RGeo is a key component for writing location-aware applications in the Ruby programming language. At its core is an implementation of the industry standard OGC Simple Features Specification, which provides data representations of geometric objects such as points, lines, and polygons, along with a set of geometric analysis operations. See the README for the "rgeo" gem for more information.

RGeo::ActiveRecord is an optional RGeo add-on module providing spatial extensions for ActiveRecord, as well as a set of helpers for writing spatial ActiveRecord adapters based on RGeo.

Installation

Gemfile:

gem 'rgeo-activerecord'

Version 8.0+ supports ActiveRecord 7.x with rgeo 3.0+

Version 7.0+ supports ActiveRecord 5.x, 6.x, and 7.x with rgeo 1.0+

Version 6.2+ supports ActiveRecord 5.x and 6.x with rgeo 1.0+

Version 6.1 supports ActiveRecord 5.x and 6.0 with rgeo 1.0+.

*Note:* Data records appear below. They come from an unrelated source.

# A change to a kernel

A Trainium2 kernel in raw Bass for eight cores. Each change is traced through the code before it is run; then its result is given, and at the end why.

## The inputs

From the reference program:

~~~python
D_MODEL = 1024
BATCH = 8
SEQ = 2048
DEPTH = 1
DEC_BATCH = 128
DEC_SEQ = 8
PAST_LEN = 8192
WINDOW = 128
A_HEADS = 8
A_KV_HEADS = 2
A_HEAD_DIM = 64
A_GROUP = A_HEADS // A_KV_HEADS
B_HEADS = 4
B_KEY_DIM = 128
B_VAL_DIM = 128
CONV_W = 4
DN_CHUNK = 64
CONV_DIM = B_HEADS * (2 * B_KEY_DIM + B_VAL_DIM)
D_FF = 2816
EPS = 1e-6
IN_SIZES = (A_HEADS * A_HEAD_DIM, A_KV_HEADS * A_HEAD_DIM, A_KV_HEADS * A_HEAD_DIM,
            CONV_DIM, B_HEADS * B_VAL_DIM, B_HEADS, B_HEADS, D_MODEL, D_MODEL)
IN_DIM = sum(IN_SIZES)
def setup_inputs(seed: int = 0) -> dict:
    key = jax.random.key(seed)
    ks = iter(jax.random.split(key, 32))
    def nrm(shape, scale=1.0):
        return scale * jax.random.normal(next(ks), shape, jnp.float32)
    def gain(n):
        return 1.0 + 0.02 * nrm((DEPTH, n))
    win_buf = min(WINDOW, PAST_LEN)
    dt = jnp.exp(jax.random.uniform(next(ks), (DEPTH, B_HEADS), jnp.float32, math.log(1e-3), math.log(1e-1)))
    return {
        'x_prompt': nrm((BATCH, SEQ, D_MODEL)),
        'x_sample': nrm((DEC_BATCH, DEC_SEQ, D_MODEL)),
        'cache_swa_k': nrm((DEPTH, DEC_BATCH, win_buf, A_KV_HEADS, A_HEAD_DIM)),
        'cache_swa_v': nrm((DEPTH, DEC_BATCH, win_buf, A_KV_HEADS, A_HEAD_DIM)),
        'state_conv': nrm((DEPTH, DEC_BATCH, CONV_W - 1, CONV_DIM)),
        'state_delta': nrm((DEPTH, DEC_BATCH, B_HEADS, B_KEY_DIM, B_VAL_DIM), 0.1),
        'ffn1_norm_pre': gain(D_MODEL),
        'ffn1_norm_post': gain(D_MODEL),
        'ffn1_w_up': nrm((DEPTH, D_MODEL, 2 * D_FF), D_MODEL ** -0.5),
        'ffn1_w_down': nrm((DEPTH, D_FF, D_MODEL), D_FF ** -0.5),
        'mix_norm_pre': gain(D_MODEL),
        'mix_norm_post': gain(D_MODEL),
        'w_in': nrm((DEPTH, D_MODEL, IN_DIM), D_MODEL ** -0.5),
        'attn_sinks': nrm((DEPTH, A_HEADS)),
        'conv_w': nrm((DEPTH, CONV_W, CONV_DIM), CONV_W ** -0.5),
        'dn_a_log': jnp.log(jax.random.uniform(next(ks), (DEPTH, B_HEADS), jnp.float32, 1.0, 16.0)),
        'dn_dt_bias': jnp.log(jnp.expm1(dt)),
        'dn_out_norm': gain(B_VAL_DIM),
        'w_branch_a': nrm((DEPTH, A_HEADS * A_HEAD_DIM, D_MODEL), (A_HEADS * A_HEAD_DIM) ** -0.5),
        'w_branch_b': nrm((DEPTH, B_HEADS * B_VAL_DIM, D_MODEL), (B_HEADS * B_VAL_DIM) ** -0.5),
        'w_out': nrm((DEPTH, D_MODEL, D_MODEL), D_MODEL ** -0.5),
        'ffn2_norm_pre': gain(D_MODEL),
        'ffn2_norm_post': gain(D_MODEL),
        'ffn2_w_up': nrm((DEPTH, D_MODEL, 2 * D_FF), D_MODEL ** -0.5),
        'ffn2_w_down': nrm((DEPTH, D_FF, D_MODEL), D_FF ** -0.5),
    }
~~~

Version 6.0 supports ActiveRecord 5.x with rgeo 1.x.

Version 5.0 supports ActiveRecord 5.0 and 5.1, with rgeo 0.6.

Version 4.0 supports ActiveRecord 4.2.

Version 1.1.0 supports ActiveRecord 4.0 and 4.1

Version 0.6.0 supports earlier versions of ruby and ActiveRecord:

  • Ruby 1.8.7 or later
  • ActiveRecord 3.0.3 - 3.2.x
  • rgeo 0.3.20 or later
  • arel 2.0.6 or later

Spatial Factories for Columns

This is an introduction. More details are available in the wiki entry.

Register spatial factories in the SpatialFactoryStore singleton class to parse spatial data. Each spatial column in your models will use the SpatialFactoryStore to parse the stored WKB into an RGeo Feature. The factory from the SpatialFactoryStore is chosen based on metadata from the spatial column and the attributes with which the factory was registered to the store. For example, you can set a factory for point types, for types matching a specific SRID, having a Z coordinate, or any combination of attributes.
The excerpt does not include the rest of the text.